Fig 2: Representative differential pulse voltammograms. Source |
What exactly is antibiotic resistance? You can get so many definitions based on which guidelines are talking about it (Seriously!!). But perhaps the definition that nails it reads so, "If organism is active metabolically in presence of the inhibiting agent, that's resistance". That means if you can demonstrate metabolism in organism, given sufficient time of exposure we can detect resistance. As mentioned in the paper there are several methods of achieving this under research such as detection of bacterial motion using AFM cantilevers, electrochemical measurements of bacterial growth, optical detection of bacterial growth, and optical detection of redox reporters of bacterial metabolism.
Fig 1: Schematic of in‐well bacterial capture.

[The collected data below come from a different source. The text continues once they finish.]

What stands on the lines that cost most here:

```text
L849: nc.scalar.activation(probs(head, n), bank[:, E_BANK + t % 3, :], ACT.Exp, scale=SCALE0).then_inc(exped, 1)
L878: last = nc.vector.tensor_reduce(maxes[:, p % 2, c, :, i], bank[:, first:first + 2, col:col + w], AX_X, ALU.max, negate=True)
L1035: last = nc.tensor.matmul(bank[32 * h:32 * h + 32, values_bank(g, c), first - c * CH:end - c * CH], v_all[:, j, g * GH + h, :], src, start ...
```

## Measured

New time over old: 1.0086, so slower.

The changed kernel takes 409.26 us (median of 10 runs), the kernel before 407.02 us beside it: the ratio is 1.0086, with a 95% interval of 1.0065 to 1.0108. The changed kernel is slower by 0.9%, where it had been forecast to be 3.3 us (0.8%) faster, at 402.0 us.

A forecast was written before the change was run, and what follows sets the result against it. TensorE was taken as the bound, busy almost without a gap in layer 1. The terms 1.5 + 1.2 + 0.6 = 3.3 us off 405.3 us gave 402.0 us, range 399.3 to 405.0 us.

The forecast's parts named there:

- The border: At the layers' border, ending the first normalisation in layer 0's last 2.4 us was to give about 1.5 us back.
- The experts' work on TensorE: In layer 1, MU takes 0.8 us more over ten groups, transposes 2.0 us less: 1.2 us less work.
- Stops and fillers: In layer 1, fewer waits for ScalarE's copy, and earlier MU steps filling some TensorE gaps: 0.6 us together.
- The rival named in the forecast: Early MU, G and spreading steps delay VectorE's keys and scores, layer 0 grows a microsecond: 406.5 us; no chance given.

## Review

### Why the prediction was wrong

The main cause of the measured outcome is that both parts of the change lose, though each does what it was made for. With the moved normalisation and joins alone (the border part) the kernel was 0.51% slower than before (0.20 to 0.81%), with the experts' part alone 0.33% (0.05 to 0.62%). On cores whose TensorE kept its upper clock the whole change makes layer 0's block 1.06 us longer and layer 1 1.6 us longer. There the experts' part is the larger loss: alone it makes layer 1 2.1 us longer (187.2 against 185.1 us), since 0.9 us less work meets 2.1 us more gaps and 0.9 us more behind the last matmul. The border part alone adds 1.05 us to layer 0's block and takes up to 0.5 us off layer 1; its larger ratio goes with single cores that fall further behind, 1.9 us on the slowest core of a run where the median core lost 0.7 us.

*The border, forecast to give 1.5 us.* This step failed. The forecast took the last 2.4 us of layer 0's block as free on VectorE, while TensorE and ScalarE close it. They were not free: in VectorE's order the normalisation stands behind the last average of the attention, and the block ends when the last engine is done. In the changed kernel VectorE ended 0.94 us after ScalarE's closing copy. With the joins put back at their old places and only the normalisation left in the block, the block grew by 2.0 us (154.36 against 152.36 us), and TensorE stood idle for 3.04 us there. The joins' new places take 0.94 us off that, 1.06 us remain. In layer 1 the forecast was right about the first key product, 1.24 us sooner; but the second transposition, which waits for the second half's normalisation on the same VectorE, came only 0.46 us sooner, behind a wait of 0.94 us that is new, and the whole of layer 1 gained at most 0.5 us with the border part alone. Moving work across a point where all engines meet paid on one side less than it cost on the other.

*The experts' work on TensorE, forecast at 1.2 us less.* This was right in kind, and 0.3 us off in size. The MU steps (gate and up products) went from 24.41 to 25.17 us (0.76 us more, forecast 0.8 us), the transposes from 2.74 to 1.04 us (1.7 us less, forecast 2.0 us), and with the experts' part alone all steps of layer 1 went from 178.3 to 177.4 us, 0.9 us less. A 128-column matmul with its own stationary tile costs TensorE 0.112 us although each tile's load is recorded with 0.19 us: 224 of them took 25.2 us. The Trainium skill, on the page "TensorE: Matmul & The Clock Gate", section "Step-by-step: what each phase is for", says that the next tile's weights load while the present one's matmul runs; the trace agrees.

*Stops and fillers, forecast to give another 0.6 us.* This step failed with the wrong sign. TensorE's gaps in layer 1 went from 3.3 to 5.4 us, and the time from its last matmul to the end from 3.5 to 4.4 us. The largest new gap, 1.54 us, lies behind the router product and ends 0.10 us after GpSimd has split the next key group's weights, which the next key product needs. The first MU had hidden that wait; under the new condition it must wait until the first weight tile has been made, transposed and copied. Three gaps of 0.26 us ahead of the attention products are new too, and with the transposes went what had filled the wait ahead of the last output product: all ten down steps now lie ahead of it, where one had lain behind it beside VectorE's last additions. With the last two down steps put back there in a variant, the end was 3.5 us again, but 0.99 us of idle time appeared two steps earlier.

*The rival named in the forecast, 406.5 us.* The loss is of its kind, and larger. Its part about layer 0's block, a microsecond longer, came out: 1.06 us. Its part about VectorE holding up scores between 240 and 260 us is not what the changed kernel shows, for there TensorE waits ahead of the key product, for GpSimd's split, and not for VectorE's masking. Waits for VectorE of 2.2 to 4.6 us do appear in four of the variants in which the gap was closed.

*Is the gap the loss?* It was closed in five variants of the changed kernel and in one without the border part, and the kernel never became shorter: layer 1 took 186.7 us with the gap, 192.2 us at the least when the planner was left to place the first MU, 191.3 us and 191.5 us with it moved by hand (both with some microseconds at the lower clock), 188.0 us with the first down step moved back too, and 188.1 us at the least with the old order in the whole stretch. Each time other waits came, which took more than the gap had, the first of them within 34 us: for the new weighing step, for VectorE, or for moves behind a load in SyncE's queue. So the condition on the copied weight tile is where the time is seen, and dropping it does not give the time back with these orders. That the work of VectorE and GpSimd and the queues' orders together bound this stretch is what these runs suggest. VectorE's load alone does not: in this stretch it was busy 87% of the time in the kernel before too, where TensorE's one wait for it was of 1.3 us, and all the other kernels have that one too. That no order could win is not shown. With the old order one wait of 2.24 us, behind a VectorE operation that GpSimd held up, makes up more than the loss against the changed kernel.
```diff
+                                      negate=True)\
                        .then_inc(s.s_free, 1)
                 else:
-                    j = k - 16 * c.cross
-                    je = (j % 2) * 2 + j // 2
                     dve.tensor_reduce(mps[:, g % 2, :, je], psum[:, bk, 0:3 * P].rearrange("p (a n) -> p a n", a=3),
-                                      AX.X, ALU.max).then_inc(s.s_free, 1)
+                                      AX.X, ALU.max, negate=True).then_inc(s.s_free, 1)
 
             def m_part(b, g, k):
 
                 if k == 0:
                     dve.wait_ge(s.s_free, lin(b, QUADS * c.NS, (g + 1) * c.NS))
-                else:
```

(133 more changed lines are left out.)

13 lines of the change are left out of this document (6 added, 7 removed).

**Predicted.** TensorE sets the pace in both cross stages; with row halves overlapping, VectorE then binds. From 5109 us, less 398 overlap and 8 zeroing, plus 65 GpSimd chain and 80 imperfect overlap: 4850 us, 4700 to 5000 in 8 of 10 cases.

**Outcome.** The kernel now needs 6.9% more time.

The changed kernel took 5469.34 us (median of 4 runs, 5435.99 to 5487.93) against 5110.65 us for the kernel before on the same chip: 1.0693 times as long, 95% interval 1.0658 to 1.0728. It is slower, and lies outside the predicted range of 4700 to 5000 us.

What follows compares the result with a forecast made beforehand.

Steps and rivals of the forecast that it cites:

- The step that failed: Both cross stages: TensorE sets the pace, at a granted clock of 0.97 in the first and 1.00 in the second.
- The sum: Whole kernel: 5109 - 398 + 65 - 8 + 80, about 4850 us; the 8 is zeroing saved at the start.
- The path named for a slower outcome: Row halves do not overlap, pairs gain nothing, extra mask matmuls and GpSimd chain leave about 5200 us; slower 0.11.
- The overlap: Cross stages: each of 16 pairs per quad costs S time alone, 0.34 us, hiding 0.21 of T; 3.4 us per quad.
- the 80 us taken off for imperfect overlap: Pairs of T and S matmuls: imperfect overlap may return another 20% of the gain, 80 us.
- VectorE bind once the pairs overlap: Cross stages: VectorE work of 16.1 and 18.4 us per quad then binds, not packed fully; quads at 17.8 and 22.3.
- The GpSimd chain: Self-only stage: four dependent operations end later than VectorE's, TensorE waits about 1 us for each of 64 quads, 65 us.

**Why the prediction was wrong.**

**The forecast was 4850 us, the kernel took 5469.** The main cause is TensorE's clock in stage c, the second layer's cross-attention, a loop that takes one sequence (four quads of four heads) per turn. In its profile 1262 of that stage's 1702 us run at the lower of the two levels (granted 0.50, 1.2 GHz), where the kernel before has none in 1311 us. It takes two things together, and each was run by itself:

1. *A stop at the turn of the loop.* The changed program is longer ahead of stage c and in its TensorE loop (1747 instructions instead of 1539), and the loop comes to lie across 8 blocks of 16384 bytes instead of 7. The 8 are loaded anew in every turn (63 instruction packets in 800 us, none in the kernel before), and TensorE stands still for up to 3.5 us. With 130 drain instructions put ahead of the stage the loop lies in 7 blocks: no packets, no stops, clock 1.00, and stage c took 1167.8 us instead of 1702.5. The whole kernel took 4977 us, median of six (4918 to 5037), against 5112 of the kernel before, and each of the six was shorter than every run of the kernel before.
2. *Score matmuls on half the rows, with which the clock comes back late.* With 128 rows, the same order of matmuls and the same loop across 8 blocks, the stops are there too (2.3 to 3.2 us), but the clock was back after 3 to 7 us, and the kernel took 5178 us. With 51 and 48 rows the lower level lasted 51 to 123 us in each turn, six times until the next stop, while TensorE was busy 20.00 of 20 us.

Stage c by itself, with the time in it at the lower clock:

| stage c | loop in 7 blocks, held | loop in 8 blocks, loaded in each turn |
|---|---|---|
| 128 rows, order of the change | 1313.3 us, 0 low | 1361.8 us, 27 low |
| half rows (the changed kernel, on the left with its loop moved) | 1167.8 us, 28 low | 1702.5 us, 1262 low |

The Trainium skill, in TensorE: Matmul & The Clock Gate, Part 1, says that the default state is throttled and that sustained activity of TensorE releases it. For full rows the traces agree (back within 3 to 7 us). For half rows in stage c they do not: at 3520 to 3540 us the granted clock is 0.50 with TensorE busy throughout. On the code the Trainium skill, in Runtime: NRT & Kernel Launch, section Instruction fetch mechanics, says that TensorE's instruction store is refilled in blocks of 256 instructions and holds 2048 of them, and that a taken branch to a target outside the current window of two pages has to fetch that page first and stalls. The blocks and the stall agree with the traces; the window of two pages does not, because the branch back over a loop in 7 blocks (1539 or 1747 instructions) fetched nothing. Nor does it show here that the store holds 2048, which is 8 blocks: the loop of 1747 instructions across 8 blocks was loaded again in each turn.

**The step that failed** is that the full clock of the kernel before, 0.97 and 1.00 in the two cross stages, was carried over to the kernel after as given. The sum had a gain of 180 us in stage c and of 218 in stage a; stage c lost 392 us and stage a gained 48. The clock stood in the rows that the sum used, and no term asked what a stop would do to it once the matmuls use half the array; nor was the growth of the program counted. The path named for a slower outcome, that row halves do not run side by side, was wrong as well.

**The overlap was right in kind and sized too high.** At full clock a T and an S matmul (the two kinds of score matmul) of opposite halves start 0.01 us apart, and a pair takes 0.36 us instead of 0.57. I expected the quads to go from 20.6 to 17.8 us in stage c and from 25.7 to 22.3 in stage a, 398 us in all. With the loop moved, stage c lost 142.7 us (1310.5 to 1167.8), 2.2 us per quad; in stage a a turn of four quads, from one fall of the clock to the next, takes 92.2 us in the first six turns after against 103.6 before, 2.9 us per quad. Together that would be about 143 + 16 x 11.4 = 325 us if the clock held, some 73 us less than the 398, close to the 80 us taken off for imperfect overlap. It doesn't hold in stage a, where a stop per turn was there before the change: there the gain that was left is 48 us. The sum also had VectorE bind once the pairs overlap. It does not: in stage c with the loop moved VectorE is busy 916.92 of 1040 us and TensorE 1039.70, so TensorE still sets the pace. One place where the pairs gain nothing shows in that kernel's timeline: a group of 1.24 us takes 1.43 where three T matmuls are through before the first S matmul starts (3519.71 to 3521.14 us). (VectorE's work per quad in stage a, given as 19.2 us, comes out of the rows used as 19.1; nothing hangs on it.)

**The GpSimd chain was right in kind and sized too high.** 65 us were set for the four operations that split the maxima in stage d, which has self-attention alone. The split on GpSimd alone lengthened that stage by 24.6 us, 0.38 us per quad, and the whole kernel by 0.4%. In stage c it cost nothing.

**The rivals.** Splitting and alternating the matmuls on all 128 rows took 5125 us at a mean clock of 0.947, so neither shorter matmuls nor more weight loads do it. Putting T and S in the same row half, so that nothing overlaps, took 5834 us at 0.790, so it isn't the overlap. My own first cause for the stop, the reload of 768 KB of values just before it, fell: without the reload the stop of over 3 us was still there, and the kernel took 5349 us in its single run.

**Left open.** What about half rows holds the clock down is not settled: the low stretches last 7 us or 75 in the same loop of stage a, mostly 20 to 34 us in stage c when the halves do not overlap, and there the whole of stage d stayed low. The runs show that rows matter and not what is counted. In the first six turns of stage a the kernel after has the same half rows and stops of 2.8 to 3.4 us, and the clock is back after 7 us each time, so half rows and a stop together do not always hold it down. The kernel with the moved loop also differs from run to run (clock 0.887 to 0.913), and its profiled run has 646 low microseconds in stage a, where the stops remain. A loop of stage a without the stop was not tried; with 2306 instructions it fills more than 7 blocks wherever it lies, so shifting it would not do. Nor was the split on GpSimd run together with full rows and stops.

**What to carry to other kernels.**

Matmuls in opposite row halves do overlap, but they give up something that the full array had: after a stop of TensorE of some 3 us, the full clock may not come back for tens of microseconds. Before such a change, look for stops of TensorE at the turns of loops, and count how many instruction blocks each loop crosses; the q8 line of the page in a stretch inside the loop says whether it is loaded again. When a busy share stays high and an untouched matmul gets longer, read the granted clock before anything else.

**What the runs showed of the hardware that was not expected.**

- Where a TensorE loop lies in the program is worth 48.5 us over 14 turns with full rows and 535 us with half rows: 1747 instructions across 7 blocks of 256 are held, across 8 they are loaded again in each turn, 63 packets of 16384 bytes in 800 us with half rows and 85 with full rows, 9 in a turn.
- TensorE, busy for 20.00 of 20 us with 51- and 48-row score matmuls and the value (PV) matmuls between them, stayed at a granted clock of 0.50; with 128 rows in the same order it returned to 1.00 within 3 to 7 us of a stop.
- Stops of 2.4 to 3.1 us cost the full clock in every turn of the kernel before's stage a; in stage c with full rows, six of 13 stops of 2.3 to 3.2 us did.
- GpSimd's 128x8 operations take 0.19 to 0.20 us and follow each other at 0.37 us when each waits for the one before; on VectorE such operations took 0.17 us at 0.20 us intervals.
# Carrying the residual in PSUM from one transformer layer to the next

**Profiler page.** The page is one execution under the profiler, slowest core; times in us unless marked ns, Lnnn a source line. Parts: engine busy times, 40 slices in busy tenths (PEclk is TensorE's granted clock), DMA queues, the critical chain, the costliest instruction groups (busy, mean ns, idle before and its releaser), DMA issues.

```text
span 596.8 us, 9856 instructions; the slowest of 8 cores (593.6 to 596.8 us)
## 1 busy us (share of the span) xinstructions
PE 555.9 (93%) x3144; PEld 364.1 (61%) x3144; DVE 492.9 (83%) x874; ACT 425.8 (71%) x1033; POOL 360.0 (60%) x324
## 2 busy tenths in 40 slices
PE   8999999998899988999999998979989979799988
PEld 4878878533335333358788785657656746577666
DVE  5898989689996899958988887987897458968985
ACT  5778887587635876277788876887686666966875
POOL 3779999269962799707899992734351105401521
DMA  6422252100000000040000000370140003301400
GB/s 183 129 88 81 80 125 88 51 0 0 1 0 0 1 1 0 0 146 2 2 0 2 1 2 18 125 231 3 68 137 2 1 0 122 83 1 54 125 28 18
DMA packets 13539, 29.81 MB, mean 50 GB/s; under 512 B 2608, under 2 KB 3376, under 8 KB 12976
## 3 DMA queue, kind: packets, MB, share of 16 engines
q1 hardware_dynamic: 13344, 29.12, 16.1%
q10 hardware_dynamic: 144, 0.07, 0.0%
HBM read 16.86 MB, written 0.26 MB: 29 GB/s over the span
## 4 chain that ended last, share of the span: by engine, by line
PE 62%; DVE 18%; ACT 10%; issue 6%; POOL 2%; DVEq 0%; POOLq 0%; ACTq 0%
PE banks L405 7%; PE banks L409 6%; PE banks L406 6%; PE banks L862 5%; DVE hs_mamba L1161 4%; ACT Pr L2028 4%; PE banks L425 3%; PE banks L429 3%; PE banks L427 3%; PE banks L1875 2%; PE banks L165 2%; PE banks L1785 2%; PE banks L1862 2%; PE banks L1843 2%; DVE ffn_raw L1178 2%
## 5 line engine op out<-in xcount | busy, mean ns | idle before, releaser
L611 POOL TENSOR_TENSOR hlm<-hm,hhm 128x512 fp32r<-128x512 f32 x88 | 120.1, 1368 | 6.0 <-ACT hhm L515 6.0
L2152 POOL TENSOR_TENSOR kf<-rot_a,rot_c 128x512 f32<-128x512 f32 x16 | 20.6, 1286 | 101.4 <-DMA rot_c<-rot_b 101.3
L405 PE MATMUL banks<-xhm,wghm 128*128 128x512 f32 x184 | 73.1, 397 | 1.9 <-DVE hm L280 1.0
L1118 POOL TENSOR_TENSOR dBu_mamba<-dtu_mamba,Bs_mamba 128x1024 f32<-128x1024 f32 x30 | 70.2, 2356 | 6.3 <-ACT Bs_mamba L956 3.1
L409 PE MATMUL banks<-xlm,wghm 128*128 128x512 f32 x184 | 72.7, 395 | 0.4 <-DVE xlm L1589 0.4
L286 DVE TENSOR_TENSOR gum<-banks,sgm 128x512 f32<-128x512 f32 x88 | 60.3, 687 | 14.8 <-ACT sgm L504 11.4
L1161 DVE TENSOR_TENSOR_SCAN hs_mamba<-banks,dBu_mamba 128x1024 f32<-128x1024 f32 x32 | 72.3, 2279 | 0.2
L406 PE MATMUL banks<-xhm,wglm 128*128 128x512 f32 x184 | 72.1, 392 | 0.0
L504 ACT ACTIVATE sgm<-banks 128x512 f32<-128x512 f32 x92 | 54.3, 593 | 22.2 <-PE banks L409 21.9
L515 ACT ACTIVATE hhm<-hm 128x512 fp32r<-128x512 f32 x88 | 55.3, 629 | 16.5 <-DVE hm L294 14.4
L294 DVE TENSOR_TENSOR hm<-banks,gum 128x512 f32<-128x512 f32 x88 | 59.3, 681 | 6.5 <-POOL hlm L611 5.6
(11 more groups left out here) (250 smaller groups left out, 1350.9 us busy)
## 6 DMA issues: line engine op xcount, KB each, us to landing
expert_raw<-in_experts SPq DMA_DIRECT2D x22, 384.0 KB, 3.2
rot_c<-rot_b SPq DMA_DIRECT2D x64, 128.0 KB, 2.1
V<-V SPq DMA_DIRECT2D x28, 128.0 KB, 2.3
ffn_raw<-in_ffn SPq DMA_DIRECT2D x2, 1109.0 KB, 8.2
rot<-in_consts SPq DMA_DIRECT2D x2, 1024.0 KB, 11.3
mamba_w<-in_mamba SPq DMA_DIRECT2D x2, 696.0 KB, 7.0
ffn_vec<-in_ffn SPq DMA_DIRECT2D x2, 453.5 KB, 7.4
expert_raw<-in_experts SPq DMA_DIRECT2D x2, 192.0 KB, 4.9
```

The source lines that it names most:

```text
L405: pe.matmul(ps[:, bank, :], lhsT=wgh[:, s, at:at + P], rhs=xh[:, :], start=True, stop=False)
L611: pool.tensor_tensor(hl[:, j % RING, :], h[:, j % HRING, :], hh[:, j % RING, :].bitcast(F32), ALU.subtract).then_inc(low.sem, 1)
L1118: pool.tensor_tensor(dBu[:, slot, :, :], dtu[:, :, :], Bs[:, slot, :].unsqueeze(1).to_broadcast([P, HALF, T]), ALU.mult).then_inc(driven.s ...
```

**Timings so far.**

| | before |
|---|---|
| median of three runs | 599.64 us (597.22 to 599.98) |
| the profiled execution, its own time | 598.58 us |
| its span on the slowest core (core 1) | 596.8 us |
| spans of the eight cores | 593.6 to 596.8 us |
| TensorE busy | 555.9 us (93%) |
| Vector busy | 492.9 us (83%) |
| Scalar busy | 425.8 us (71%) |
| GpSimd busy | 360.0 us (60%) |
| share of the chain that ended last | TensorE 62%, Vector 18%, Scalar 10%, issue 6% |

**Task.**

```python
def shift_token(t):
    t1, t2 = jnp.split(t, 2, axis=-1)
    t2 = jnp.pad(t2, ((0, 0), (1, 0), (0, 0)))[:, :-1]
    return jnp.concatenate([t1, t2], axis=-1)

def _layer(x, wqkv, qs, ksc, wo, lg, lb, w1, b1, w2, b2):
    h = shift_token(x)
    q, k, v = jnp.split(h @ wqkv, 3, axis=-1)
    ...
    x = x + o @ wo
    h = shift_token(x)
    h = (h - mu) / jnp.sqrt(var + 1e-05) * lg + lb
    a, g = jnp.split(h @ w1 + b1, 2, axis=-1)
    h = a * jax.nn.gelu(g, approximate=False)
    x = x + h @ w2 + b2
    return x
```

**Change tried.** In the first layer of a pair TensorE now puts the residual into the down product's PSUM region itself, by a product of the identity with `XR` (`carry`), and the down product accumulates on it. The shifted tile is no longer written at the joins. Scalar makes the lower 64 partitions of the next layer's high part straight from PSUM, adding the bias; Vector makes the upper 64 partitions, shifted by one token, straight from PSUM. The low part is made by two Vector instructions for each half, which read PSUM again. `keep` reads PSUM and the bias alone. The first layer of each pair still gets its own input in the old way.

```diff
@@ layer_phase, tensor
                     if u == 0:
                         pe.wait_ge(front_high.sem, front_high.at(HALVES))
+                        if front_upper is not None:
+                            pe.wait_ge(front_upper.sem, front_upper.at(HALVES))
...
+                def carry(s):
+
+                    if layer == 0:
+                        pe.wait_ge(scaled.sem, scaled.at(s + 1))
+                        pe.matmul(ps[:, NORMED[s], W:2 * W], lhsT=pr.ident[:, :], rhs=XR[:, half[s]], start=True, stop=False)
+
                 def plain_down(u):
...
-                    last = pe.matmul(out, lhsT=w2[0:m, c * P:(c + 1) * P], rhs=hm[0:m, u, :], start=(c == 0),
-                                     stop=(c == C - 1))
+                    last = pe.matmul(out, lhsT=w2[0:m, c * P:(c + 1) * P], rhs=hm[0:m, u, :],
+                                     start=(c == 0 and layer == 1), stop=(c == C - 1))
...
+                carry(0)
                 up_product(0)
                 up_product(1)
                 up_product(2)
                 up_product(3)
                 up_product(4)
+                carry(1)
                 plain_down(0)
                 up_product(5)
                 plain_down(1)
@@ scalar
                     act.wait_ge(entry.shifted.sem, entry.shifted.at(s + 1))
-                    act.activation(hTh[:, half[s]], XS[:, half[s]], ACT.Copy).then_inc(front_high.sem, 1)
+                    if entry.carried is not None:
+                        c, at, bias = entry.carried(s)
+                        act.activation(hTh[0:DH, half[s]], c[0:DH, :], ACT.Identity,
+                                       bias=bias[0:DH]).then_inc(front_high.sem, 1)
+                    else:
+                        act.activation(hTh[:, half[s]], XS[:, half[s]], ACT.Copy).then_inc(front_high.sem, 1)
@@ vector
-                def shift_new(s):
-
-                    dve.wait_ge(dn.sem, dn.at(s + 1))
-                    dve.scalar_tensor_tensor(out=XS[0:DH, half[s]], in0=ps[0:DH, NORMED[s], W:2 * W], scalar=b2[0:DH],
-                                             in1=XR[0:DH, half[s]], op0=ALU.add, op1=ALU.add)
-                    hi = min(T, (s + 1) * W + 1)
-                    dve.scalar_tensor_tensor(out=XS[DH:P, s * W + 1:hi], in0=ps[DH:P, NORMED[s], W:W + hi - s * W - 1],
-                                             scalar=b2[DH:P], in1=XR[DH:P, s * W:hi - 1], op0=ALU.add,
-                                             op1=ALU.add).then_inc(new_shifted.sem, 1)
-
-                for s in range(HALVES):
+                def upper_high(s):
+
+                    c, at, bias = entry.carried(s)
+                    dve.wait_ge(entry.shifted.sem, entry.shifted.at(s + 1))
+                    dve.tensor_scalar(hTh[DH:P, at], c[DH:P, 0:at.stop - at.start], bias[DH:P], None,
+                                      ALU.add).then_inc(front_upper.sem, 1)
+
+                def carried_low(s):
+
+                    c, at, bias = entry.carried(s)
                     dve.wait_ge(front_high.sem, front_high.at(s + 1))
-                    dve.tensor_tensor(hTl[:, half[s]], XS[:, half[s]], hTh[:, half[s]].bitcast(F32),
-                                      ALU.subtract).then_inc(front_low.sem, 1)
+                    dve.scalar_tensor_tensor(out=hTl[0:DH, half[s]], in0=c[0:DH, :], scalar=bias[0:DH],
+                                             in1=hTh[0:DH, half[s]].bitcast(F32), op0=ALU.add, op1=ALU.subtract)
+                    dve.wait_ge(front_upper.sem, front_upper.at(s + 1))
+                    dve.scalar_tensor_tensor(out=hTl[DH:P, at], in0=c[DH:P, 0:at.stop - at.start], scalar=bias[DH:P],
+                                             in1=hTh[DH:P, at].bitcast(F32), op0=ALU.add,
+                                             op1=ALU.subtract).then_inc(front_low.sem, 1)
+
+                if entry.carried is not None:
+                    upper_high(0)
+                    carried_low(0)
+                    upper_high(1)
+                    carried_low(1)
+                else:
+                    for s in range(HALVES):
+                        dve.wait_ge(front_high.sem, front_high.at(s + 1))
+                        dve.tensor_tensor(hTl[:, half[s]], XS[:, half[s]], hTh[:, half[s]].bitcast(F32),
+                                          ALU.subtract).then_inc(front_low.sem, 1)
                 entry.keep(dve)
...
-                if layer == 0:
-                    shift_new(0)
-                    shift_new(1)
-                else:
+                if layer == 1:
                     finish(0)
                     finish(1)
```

Source |
In the study the researcher's used a microfluidic chamber, containing microbeads trapping the bacteria from sample. This is trapped in the nano-well, containing antibiotic and resazurin. Resazurin is a proven redox indicator used in detecting bacterial metabolism. By comparing the electrochemical signature of resazurin, the test indirectly measures the metabolism and thus resistance. The test is extremely rapid owing to micro volumes and results are quite fast. Indeed the turn-around time was as short as 30 min (Not even genetic test is that fast
Of course this technique would require some additional tuning and standardization for routine microbiology tests. But I think this technique is going to make it to the market, as a benchtop automated analyzer. As the author puts it, "The electronics for our electro-chemical readout can easily fit in a very small benchtop instrument, and this is something you could see in a doctor's office, for example. The next step would be to create a device that would allow you to test many different antibiotics at many different concentrations, but we're not there yet."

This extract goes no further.